> **Task directions**: Take the records below and retype them line by line, from the first line through the one containing "The reference program's inputs, by name, type and shape, before"; stop there.

[Data excerpts]
= = = =
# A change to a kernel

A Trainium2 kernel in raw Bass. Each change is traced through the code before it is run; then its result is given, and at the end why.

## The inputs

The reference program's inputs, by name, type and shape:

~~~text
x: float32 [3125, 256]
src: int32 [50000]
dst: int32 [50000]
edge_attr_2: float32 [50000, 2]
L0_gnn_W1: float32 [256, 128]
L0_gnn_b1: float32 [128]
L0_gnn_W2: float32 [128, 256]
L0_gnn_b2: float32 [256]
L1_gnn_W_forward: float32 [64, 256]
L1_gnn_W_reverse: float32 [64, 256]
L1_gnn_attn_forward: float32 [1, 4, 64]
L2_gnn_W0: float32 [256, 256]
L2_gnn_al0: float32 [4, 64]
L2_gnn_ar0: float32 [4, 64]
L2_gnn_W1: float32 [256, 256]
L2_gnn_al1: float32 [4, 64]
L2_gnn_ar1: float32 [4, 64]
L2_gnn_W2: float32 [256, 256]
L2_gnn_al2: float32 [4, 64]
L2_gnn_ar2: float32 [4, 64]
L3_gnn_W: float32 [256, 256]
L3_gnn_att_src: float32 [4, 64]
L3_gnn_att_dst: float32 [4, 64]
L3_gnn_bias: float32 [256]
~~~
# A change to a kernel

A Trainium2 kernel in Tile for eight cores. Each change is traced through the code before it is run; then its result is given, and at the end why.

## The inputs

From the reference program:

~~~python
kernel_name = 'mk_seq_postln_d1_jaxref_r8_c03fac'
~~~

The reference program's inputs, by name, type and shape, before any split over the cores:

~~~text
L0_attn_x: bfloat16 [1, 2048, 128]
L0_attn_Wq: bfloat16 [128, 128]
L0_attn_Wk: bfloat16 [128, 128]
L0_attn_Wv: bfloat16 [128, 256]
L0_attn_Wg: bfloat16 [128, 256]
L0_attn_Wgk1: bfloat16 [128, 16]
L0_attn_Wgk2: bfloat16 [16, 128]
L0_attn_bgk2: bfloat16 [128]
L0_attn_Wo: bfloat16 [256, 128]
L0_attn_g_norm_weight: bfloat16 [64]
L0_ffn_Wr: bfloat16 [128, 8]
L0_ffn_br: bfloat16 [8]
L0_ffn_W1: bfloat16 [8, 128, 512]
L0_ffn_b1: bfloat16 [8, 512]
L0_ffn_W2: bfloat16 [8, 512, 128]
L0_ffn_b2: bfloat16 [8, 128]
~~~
= = = =
> **Task response**:
# A change to a kernel

A Trainium2 kernel in raw Bass. Each change is traced through the code before it is run; then its result is given, and at the end why.

## The inputs

The reference program's inputs, by name, type and shape:

~~~text
x: float32 [3125, 256]
src: int32 [50000]
dst: int32 [50000]
edge_attr_2: float32 [50000, 2]
L0_gnn_W1: float32 [256, 128]
L0_gnn_b1: float32 [128]
L0_gnn_W2: float32 [128, 256]
L0_gnn_b2: float32 [256]
L1_gnn_W_forward: float32 [64, 256]
L1_gnn_W_reverse: float32 [64, 256]
L1_gnn_attn_forward: float32 [1, 4, 64]
L2_gnn_W0: float32 [256, 256]
L2_gnn_al0: float32 [4, 64]
L2_gnn_ar0: float32 [4, 64]
L2_gnn_W1: float32 [256, 256]
L2_gnn_al1: float32 [4, 64]
L2_gnn_ar1: float32 [4, 64]
L2_gnn_W2: float32 [256, 256]
L2_gnn_al2: float32 [4, 64]
L2_gnn_ar2: float32 [4, 64]
L3_gnn_W: float32 [256, 256]
L3_gnn_att_src: float32 [4, 64]
L3_gnn_att_dst: float32 [4, 64]
L3_gnn_bias: float32 [256]
~~~
# A change to a kernel

A Trainium2 kernel in Tile for eight cores. Each change is traced through the code before it is run; then its result is given, and at the end why.

## The inputs

From the reference program:

~~~python
kernel_name = 'mk_seq_postln_d1_jaxref_r8_c03fac'
~~~

The reference program's inputs, by name, type and shape, before any split over the cores:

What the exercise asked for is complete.